Lobtio 4 Março de 1976

Fui à dias a Luanda, terra que não visitava há uns nove meses. Ida pela volta, que o serviço que me levou lá não tinha demora. Nesta curta detença não pude avaliar em profundeza a situação da cidade mas, pelo pouco que vi, fiquei com desoladora impressão.
O trânsito nas ruas baixou para menos da quinta parte do que era há um ano, tanto em viaturas quanto em peões. No centro, menos brancos em movimento do que no Lobito; se há mais (e há mais concerteza) estariam recolhidos.

Adergou tomar um elevador à hora de saída dos empregos. Servia um alto edifício de escritórios e, dos três existentes, só aquele (ainda) funcionava. Rapidamente se encheu em alguns andares. Da lotação de 18 pessoas, só eu e outro eram brancos; os restantes, pretos e alguns mulatos. Embora a amostragem seja pequena, dela pode, contudo, inferir-se quão poucos brancos já ali trabalham.
Nas ruas, como disse, muito pouca circulação; quase todo o comércio encerrado. No hotel onde me hospedei, antes atendido por pessoal branco, o serviço era agora prestado exclusivamente por pretos: na recepção, nos quartos, na sala de jantar, no bar. Mas, ainda menos eficientes, diga-se que faziam os possíveis por cumprir. Uma inovação: o serviço de mesa era em regime de meio "self-servise"; talvez por redução de pessoal, talvez por começo de eliminação de profissões consideradas no Leste europeu como subservientes.
O jantar (e o hotel era dos melhores) refletia a carência alimentar que já se vivia na cidade; em vez do anterior serviço "a la carte", uma única composição: sopa engrossada com farinha, um prato com duas sardinhas assadas guarnecidas com duas finas rodelas de batata, uma fatia de doce. Soube depois que a batata era um luxo quase inatíngivel; um amigo que ali vivia revelou-me que, desde há muitos meses, só comia peixe frito com arroz.
Depois do jantar (cerca das 9 horas da noite) dei uma volta a pé pelas imediações.
Raríssimos transeuntes. Silêncios de cidade morta. Numa avenida principal (dos Restauradores), teatro fechado, esplanadas fechadas; até a iluminação pública parecia mais silênciosa, como círios velando cadáveres; a contrastar, um pouco de alacridade muda dos anúncios luminosos (que ainda funcionam) em pregão póstumo do que já não existe.
E assim se me afigurou a actual capital de Angola.

No aeroporto um pouco melhor: aviões de transportes russos, "Migs" em repouso; viaturas com soldados cubanos cruzando as pistas agora pouco movimentadas.
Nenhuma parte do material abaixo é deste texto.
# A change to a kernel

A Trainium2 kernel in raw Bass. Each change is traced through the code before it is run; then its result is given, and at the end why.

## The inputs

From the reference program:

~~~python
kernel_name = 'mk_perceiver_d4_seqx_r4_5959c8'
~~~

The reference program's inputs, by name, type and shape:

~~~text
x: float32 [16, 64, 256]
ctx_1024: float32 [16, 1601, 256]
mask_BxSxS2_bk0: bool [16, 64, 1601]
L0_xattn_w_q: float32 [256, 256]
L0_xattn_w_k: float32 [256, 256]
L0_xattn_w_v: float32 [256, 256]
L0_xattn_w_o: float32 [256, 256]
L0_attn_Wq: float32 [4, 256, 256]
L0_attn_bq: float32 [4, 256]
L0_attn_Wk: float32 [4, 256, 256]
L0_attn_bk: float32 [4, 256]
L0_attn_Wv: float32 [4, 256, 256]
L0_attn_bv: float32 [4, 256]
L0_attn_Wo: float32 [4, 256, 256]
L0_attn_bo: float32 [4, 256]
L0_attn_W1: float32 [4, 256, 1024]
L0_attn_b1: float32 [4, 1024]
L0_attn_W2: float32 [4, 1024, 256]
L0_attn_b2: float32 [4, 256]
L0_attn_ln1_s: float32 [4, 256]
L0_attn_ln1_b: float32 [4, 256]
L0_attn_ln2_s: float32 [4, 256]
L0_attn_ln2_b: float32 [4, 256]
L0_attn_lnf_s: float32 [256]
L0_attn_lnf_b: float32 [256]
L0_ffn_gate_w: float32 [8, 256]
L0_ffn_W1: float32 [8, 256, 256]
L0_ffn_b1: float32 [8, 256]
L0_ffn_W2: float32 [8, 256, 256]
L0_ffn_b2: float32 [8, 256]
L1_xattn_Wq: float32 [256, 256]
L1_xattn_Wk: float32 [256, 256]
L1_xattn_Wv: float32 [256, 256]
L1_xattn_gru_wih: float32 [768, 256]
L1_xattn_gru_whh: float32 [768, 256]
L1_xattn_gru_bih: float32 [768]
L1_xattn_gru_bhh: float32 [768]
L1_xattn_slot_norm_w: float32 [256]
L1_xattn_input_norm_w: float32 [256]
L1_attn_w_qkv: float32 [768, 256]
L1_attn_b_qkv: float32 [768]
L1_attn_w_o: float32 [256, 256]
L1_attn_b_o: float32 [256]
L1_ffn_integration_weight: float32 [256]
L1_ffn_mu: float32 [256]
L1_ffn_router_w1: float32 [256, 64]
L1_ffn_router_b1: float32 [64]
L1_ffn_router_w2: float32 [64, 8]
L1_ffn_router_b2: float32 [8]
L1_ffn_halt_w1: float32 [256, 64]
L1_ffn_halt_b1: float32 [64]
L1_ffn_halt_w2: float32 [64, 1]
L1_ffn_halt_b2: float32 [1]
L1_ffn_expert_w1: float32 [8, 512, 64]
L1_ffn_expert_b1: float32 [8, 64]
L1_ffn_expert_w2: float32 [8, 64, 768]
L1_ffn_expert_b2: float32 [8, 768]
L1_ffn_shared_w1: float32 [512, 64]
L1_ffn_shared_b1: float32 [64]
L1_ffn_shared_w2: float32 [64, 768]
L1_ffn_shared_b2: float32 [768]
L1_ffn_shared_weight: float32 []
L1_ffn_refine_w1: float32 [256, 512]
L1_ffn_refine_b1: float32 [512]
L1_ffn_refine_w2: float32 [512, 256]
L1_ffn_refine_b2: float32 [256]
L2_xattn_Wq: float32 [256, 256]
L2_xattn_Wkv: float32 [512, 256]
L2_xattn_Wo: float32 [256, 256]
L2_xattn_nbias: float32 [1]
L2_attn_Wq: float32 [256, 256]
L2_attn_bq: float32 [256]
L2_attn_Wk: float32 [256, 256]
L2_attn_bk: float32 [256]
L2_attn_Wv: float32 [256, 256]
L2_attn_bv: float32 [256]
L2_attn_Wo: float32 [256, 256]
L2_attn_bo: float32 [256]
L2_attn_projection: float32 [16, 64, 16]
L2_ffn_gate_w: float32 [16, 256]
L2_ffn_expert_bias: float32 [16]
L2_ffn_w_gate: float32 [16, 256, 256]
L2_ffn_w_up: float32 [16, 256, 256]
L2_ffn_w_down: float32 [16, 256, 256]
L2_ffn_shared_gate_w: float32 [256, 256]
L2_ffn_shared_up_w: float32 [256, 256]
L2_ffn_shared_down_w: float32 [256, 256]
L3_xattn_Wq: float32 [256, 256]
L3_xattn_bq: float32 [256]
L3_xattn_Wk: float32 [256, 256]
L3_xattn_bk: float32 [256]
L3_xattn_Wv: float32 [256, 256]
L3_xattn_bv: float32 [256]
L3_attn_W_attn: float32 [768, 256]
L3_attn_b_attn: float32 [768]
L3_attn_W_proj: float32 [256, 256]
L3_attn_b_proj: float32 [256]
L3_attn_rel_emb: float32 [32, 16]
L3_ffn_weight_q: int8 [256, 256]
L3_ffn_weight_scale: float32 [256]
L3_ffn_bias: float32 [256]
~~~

Nas entre-pistas, altos taludes de terra em forma de U para abrigo de aviões militares.
Contou-me um indivíduo que viveu em Luanda os meses cruciais do MPLA (de quem aliás é adepto), que, por duas vezes, este Movimento esteve prestes a sucumbir.
Da primeira, em Novembro, quando a FNLA esteve às portas de Luanda e tinha a cidade praticamente cercada; comandava as forças atacantes o ex-tenente-coronel do Exército português Santos e Castro. A defesa da cidade estava batida e desorganizada, e Santos e Castro preparava-se para rematar a luta com uma entrada vitoriosa à frente de suas tropas.
Porém, Holden Roberto, presidente do Movimento e Comandante em Chefe (virtual) das suas forças armadas não lho consentiu; mandou suspender o avanço para ser ele próprio (Holden) quem faria a entrada triunfal.
A demora foi-lhe fatal. Entretanto as forças do MPLA reorganizaram-se. Holden Roberto já não conseguiu avançar e teve que se contentar com o sonho do papel de herói. Assim me foi narrado.
O certo é que Santos e Castro foi logo demitido (ou demitiu-se) das funções de comando e, a partir daí, não mais a FNLA teve a iniciativa das operações.
A segunda vez ocorreu cerca do fim do ano, quando as tropas sulafricanas suspenderam voluntariamente o avanço sobre Luanda. Esses dias de paragem viraram o curso à história.

Luanda estaria, então, à mercê dos invasores que dispunham de notória superioridade de homens e material. O MPLA não deixou fugir a oportunidade.
Nesses dias estabeleceu-se intensa ponte aérea que, dia e noite, despejou em Luanda, oriundas de Cuba, maciças quantidades de soldados e armas com que, dias depois, abriu o ataque em direcção ao Norte.

Terá sido o começo do fim da FNLA e da UNITA.